English landowner and politician

Le Gendre Nicholas Starkie (10 January 1828 – 13 April 1899 (Padiham)) was an English landowner and Liberal Party politician who sat in the House of Commons from 1853 to 1857.

Starkie was the son of Le Gendre Nicholas Starkie of Huntroyde Hall, Padiham, Lancashire (a former Member of Parliament for Pontefract) and his wife Anne Chamberlain, daughter of Abraham Chamberlain of Rylstone, Yorkshire. He was educated at Uppingham School and Trinity College, Cambridge being awarded BA in 1851 and MA in 1854. He was admitted at Inner Temple on 11 June 1853. He inherited Huntroyde Hall on the death of his father in 1865.

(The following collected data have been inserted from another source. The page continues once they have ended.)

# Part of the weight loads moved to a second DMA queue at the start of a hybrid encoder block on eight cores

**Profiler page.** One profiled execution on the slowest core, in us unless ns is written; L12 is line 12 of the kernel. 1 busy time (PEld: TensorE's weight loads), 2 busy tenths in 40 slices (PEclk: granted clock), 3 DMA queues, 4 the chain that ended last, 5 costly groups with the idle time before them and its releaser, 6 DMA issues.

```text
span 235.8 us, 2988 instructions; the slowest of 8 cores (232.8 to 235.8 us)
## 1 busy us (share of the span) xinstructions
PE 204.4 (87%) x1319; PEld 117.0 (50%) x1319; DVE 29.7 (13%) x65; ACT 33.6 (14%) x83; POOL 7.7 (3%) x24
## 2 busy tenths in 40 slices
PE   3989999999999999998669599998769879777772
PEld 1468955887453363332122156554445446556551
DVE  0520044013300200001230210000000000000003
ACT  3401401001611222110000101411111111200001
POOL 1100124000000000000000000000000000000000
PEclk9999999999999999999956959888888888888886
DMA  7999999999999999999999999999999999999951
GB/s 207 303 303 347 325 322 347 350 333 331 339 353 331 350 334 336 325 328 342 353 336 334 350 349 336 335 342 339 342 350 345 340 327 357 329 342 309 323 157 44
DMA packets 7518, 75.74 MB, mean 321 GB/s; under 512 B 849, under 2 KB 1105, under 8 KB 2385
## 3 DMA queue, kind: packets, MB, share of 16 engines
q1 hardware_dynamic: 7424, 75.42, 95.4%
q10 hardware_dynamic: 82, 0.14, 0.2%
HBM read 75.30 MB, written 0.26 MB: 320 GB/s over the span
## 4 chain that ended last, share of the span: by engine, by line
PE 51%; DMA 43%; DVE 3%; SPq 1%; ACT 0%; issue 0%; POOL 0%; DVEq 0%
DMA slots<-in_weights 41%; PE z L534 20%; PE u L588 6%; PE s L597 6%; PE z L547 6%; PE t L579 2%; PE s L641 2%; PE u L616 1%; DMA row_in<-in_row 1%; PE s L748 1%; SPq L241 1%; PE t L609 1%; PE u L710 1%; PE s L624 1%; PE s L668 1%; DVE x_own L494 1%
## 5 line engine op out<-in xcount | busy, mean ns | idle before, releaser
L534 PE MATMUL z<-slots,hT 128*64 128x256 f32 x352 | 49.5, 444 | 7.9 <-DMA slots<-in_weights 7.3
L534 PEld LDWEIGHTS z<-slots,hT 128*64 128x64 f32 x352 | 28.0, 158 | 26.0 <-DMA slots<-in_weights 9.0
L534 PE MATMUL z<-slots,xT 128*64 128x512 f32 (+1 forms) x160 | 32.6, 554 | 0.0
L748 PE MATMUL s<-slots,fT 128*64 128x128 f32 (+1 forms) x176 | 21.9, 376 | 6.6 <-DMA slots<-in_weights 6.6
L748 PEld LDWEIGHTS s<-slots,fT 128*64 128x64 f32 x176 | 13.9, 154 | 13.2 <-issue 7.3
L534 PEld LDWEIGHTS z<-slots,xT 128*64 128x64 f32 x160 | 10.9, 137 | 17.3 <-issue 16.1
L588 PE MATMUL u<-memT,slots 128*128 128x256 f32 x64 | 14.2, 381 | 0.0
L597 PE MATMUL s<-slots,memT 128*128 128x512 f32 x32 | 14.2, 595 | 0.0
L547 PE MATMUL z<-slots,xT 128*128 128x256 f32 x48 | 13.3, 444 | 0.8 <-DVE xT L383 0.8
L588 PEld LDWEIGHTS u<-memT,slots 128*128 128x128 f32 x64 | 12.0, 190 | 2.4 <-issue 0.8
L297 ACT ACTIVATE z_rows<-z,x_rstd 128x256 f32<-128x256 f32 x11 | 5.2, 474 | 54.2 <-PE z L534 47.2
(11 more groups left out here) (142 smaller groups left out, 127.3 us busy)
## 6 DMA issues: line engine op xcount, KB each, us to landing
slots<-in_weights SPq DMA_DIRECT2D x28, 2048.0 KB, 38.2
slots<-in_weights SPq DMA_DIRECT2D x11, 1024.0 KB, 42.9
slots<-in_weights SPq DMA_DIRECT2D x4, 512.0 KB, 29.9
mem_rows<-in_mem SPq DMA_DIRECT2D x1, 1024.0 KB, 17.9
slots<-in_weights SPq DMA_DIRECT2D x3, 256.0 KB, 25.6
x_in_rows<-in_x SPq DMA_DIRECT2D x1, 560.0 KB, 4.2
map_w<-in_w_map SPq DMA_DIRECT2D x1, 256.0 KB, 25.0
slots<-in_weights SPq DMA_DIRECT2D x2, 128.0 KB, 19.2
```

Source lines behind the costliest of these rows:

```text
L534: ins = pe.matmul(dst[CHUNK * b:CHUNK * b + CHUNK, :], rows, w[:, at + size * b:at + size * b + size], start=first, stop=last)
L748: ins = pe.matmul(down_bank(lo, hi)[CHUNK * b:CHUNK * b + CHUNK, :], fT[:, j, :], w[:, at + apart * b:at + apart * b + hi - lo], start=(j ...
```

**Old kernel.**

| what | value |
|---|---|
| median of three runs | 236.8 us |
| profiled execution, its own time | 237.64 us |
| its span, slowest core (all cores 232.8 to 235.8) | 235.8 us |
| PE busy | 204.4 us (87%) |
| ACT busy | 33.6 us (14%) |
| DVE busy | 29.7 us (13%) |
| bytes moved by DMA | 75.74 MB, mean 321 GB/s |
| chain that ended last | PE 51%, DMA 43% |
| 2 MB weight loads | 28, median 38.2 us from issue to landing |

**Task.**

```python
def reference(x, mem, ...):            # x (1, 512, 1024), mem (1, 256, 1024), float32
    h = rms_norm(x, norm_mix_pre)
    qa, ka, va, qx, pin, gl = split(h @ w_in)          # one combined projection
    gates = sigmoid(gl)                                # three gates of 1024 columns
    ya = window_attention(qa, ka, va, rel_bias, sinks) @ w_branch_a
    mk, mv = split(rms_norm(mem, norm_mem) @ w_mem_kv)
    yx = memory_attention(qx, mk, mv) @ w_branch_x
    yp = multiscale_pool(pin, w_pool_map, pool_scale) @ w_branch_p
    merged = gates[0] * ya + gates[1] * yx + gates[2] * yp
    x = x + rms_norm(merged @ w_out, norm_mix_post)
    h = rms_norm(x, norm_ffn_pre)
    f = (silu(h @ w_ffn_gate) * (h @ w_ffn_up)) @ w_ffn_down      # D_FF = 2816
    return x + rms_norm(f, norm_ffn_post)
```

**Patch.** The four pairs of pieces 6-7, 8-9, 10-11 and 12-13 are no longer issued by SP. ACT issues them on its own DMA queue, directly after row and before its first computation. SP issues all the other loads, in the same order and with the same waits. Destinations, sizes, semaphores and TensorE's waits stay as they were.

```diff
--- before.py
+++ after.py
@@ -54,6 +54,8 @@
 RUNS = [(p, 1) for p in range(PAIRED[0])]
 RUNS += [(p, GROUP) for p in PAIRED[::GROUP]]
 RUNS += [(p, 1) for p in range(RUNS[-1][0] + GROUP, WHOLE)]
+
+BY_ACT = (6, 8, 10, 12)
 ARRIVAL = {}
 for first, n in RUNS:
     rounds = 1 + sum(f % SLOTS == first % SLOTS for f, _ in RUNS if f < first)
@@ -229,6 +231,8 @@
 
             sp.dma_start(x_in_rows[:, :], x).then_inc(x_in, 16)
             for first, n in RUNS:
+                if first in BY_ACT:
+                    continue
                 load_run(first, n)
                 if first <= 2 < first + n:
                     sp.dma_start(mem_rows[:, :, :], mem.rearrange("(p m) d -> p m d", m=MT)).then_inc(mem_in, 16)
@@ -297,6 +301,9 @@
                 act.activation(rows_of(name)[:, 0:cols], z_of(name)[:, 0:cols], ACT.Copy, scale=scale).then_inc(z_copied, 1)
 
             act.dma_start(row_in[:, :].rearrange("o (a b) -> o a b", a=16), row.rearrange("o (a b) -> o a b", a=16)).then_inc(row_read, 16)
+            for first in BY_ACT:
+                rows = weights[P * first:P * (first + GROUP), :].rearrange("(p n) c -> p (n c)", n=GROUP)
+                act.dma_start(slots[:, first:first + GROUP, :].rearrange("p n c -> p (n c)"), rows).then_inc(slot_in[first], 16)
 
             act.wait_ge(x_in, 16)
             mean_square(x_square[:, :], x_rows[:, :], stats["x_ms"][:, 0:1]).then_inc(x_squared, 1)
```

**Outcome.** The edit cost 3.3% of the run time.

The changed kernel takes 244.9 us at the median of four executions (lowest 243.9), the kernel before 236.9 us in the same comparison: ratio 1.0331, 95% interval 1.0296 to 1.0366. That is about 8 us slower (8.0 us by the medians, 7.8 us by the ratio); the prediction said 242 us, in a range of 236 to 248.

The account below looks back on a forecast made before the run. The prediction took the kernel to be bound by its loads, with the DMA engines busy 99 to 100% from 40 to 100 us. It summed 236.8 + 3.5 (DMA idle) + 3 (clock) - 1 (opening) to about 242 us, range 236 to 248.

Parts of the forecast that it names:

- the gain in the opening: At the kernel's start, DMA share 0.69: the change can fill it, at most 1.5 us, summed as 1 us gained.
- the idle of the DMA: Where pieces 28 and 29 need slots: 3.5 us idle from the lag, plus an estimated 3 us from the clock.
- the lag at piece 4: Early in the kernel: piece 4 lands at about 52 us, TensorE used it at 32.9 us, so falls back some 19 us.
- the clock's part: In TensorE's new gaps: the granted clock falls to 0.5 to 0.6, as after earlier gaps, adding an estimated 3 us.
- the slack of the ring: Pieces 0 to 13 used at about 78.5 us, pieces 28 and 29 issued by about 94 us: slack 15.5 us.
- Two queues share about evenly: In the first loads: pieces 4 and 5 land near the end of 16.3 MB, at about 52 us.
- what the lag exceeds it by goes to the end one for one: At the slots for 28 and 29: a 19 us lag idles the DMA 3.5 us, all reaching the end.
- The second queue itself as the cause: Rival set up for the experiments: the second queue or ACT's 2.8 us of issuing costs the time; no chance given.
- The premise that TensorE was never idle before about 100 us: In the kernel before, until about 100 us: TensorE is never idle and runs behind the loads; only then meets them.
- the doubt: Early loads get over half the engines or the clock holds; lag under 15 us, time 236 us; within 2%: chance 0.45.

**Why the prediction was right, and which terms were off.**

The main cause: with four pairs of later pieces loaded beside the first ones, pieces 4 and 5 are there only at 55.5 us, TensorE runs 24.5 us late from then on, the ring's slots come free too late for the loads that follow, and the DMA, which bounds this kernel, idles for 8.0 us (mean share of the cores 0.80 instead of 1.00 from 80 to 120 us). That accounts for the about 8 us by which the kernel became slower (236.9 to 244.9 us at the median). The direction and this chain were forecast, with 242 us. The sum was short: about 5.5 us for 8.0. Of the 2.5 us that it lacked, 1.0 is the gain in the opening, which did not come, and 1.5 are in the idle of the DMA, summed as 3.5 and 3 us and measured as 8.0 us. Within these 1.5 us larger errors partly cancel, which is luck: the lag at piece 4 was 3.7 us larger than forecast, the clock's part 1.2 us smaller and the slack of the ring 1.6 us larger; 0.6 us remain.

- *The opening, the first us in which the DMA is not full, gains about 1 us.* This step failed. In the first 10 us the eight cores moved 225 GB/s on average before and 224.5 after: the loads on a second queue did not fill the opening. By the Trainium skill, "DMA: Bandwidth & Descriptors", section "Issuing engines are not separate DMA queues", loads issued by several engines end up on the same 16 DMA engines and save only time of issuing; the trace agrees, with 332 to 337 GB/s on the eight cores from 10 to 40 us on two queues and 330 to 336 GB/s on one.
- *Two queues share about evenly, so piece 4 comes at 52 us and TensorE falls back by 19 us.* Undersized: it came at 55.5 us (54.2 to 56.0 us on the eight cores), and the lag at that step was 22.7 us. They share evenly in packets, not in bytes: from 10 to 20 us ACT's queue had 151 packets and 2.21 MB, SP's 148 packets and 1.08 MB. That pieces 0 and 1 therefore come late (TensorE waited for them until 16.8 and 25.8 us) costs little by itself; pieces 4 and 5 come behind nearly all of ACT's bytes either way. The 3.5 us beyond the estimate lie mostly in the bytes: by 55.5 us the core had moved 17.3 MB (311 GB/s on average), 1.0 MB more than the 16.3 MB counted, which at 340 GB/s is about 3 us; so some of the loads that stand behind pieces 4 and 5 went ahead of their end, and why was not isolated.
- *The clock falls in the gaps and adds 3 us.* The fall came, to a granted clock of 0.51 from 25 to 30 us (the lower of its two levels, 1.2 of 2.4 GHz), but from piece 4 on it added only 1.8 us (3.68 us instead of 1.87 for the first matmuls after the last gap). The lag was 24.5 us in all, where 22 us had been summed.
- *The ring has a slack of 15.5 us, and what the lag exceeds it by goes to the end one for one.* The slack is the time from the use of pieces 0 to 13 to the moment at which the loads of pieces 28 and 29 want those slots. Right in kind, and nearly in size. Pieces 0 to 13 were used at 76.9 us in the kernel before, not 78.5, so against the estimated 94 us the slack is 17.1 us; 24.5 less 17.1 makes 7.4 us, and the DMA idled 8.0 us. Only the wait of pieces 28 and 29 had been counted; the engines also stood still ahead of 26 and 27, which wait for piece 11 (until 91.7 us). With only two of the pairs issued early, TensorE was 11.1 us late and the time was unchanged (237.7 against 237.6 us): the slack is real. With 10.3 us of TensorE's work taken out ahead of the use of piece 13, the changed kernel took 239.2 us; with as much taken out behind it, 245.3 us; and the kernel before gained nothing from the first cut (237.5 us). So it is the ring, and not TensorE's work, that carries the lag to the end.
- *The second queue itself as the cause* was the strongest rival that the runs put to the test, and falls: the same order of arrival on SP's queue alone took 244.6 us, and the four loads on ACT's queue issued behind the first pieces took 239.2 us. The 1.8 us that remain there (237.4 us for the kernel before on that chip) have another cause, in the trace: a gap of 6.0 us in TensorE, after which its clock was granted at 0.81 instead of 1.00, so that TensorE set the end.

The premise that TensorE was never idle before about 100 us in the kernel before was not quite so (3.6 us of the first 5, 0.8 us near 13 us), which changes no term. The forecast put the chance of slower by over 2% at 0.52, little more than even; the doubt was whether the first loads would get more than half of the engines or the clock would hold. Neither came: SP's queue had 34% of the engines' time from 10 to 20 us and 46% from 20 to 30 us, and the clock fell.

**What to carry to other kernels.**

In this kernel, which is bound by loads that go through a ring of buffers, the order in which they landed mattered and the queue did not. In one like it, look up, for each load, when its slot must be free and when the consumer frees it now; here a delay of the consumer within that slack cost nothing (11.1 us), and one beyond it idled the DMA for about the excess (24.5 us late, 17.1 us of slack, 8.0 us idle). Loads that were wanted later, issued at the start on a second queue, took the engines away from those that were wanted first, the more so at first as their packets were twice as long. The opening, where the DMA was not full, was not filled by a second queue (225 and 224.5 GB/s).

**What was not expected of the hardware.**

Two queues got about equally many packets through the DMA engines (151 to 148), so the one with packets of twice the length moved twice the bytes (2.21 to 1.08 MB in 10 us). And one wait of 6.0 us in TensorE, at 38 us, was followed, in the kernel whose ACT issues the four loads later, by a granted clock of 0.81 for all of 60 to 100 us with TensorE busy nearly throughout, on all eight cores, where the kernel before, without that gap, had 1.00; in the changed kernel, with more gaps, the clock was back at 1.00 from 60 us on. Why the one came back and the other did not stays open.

In August 1853 Starkie was elected at a by-election as the Member of Parliament (MP) for the borough of Clitheroe in Lancashire. He held the seat until the 1857 general election, when he did not stand again.

He was JP and Deputy Lieutenant for Lancashire and in 1868 he was High Sheriff of Lancashire. He served in the 2nd Royal Lancashire Militia and later the 5th Royal Lancashire Militia (which became the 3rd Battalion, East Lancashire Regiment), being promoted to its command with the rank of Lieutenant-Colonel on 3 September 1879.

Like his father before him, he was a prominent Freemason and was Provincial Grand Master (and Grand Superintendent) of the Province of Lancashire (Eastern Division) from 1870 till his death.

Starkie married Jemima Monica Mildred Tempest, daughter of Henry Tempest of Loscock Hall, Lancashire on 15 October 1867 at the British Embassy in Paris. They had three sons, the eldest of which, Edmund Arthur Le Gendre, inherited Huntroyde. He died at Huntroyde at the age of 71.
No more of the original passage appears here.